(Work instructions) All lines from the one containing "The version deadlocked." down to the one containing "Tile w_l3_w0t_1436 (needed", both ends included, are to be given again exactly; omit the rest of the listing below.

** Opening Excerpted records block **

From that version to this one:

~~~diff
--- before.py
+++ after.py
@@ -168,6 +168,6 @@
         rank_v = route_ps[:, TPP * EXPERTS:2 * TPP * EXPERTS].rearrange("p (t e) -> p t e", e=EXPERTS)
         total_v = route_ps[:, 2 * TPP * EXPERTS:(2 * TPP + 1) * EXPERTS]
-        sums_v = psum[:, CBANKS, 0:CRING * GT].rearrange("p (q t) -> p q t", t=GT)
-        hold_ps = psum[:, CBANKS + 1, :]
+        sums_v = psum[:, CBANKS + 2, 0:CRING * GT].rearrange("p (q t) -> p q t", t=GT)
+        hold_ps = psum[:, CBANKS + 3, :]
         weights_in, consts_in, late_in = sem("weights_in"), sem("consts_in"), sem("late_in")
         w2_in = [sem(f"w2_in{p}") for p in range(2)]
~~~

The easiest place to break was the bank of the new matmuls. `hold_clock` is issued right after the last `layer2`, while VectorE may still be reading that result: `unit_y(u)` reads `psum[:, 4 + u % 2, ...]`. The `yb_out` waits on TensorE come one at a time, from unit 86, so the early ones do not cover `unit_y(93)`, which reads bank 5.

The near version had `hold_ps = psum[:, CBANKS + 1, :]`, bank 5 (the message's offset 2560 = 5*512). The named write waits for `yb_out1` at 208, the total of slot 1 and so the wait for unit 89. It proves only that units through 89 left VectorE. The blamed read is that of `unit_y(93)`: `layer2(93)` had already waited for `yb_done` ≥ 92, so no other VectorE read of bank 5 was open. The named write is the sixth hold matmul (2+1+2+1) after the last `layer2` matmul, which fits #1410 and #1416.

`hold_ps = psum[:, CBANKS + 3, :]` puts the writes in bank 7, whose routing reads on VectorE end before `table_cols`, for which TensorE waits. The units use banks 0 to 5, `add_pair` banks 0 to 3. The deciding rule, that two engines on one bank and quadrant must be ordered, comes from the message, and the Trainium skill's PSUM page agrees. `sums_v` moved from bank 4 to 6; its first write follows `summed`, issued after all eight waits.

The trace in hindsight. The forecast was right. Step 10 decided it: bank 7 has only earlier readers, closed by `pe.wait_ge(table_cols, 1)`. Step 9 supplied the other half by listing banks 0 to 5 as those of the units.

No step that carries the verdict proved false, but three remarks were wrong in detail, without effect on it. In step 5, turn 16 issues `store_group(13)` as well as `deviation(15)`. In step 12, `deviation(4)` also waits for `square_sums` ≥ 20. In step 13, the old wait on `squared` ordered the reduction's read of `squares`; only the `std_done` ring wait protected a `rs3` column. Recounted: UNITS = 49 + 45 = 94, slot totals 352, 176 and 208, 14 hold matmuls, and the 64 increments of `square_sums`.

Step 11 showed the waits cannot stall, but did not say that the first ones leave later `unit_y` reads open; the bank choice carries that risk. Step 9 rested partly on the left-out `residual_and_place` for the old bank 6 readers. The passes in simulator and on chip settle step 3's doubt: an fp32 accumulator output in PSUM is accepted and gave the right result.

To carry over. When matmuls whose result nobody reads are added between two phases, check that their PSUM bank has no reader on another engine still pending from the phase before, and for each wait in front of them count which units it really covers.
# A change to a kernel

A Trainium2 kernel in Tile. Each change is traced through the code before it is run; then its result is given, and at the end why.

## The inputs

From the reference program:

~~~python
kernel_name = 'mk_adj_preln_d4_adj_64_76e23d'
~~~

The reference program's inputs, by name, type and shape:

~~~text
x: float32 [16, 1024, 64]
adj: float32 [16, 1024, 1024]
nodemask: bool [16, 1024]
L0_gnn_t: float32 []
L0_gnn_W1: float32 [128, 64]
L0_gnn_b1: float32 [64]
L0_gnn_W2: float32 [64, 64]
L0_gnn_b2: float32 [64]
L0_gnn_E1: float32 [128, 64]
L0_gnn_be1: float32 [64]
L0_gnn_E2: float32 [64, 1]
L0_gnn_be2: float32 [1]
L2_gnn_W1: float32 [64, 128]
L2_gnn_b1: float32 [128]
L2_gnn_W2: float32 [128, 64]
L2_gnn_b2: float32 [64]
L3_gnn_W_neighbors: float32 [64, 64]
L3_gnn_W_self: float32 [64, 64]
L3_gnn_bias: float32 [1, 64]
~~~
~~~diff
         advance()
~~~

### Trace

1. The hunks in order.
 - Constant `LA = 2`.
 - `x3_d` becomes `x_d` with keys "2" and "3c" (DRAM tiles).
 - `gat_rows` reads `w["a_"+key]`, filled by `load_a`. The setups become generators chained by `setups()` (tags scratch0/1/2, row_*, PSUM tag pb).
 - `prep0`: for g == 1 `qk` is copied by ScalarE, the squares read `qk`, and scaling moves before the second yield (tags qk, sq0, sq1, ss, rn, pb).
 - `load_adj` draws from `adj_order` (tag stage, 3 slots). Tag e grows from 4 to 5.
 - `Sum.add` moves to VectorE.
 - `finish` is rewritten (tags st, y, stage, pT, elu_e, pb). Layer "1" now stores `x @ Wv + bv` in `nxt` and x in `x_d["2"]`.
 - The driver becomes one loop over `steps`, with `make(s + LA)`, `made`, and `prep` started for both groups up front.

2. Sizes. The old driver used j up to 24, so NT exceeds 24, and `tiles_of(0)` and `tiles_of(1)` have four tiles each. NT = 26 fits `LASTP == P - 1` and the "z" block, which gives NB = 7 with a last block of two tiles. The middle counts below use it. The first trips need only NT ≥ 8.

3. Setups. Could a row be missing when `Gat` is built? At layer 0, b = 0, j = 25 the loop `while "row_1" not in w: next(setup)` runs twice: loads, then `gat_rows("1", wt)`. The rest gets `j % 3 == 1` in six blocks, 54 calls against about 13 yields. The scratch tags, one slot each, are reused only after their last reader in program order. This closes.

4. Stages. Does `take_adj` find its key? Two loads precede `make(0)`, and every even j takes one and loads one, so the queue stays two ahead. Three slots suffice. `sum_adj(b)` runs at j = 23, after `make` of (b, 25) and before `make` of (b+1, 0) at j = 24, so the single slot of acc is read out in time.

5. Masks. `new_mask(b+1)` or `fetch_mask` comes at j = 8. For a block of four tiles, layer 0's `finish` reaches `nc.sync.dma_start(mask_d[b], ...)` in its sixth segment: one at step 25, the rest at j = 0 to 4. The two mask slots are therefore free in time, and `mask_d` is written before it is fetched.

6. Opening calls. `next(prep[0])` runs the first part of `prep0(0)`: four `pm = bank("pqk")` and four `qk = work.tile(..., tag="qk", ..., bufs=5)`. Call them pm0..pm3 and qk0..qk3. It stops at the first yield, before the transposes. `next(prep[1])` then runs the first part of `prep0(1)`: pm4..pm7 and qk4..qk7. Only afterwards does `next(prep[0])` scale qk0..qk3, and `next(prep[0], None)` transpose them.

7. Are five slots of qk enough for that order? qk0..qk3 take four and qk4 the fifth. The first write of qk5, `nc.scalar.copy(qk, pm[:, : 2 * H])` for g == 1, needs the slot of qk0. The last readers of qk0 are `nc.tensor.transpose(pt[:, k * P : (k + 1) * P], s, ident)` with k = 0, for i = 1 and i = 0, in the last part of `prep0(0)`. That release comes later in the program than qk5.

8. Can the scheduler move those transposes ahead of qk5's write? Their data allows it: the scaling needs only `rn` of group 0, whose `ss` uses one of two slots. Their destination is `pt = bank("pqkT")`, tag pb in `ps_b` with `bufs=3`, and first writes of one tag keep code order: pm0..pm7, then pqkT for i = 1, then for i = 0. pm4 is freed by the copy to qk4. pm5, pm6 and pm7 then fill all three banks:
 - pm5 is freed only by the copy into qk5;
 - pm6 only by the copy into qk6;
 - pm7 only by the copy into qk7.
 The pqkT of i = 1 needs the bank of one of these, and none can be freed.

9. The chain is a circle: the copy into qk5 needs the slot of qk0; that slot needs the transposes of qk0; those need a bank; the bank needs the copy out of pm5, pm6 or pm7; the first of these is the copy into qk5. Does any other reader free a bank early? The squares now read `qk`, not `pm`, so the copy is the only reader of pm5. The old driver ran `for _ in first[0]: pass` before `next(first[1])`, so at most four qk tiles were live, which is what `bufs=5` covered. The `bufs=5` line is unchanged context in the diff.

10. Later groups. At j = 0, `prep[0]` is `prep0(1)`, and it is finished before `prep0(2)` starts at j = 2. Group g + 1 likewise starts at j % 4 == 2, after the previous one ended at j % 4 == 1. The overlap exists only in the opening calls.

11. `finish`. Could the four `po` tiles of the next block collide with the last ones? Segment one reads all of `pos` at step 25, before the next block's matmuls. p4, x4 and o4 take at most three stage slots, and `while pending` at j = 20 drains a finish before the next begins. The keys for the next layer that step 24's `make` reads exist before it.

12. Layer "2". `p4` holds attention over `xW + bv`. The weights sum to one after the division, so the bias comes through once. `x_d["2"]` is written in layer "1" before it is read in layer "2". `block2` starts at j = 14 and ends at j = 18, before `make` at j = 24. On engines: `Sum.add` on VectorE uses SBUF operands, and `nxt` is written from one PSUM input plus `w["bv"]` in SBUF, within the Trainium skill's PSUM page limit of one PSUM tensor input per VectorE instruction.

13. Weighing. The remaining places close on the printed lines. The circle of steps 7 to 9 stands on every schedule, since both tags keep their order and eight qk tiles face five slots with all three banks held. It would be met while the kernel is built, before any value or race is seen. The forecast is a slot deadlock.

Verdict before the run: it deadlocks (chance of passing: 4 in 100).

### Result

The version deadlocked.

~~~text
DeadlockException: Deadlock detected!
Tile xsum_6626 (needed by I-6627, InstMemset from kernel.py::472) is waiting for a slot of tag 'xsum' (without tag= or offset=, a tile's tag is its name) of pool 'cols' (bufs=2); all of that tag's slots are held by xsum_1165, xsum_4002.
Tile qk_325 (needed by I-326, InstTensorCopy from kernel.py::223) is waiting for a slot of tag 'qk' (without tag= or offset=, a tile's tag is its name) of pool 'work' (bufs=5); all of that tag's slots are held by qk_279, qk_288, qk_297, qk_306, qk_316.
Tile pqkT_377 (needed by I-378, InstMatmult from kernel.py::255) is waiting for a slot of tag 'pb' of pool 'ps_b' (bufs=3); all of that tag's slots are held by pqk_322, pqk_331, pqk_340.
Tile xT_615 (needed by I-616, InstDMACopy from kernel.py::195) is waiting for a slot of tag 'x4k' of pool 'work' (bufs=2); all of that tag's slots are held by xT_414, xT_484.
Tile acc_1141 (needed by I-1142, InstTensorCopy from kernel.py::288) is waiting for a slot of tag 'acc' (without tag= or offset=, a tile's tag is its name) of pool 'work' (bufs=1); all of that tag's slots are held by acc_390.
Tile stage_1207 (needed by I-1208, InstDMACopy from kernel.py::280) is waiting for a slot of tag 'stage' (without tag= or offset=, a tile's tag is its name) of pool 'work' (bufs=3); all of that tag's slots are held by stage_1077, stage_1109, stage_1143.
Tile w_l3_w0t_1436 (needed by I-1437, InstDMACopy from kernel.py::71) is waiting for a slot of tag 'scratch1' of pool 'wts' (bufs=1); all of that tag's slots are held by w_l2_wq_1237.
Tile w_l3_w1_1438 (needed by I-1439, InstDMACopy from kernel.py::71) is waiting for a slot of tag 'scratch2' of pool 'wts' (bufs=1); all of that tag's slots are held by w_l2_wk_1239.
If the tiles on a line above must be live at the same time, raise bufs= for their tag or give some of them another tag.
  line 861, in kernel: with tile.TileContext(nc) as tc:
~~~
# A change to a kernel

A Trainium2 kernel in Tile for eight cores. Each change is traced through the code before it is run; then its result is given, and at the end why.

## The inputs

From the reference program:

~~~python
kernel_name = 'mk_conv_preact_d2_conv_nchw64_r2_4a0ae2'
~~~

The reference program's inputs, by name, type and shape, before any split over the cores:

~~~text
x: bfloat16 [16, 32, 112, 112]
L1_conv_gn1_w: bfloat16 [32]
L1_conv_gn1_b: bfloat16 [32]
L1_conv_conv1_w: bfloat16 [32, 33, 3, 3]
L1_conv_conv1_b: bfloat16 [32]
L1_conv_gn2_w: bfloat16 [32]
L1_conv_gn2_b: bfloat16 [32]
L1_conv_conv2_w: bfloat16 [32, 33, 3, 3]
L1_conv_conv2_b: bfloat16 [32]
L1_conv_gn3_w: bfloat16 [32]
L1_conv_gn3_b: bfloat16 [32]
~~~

** Closing Excerpted records block **

(Answer box)
The version deadlocked.

~~~text
DeadlockException: Deadlock detected!
Tile xsum_6626 (needed by I-6627, InstMemset from kernel.py::472) is waiting for a slot of tag 'xsum' (without tag= or offset=, a tile's tag is its name) of pool 'cols' (bufs=2); all of that tag's slots are held by xsum_1165, xsum_4002.
Tile qk_325 (needed by I-326, InstTensorCopy from kernel.py::223) is waiting for a slot of tag 'qk' (without tag= or offset=, a tile's tag is its name) of pool 'work' (bufs=5); all of that tag's slots are held by qk_279, qk_288, qk_297, qk_306, qk_316.
Tile pqkT_377 (needed by I-378, InstMatmult from kernel.py::255) is waiting for a slot of tag 'pb' of pool 'ps_b' (bufs=3); all of that tag's slots are held by pqk_322, pqk_331, pqk_340.
Tile xT_615 (needed by I-616, InstDMACopy from kernel.py::195) is waiting for a slot of tag 'x4k' of pool 'work' (bufs=2); all of that tag's slots are held by xT_414, xT_484.
Tile acc_1141 (needed by I-1142, InstTensorCopy from kernel.py::288) is waiting for a slot of tag 'acc' (without tag= or offset=, a tile's tag is its name) of pool 'work' (bufs=1); all of that tag's slots are held by acc_390.
Tile stage_1207 (needed by I-1208, InstDMACopy from kernel.py::280) is waiting for a slot of tag 'stage' (without tag= or offset=, a tile's tag is its name) of pool 'work' (bufs=3); all of that tag's slots are held by stage_1077, stage_1109, stage_1143.
Tile w_l3_w0t_1436 (needed by I-1437, InstDMACopy from kernel.py::71) is waiting for a slot of tag 'scratch1' of pool 'wts' (bufs=1); all of that tag's slots are held by w_l2_wq_1237.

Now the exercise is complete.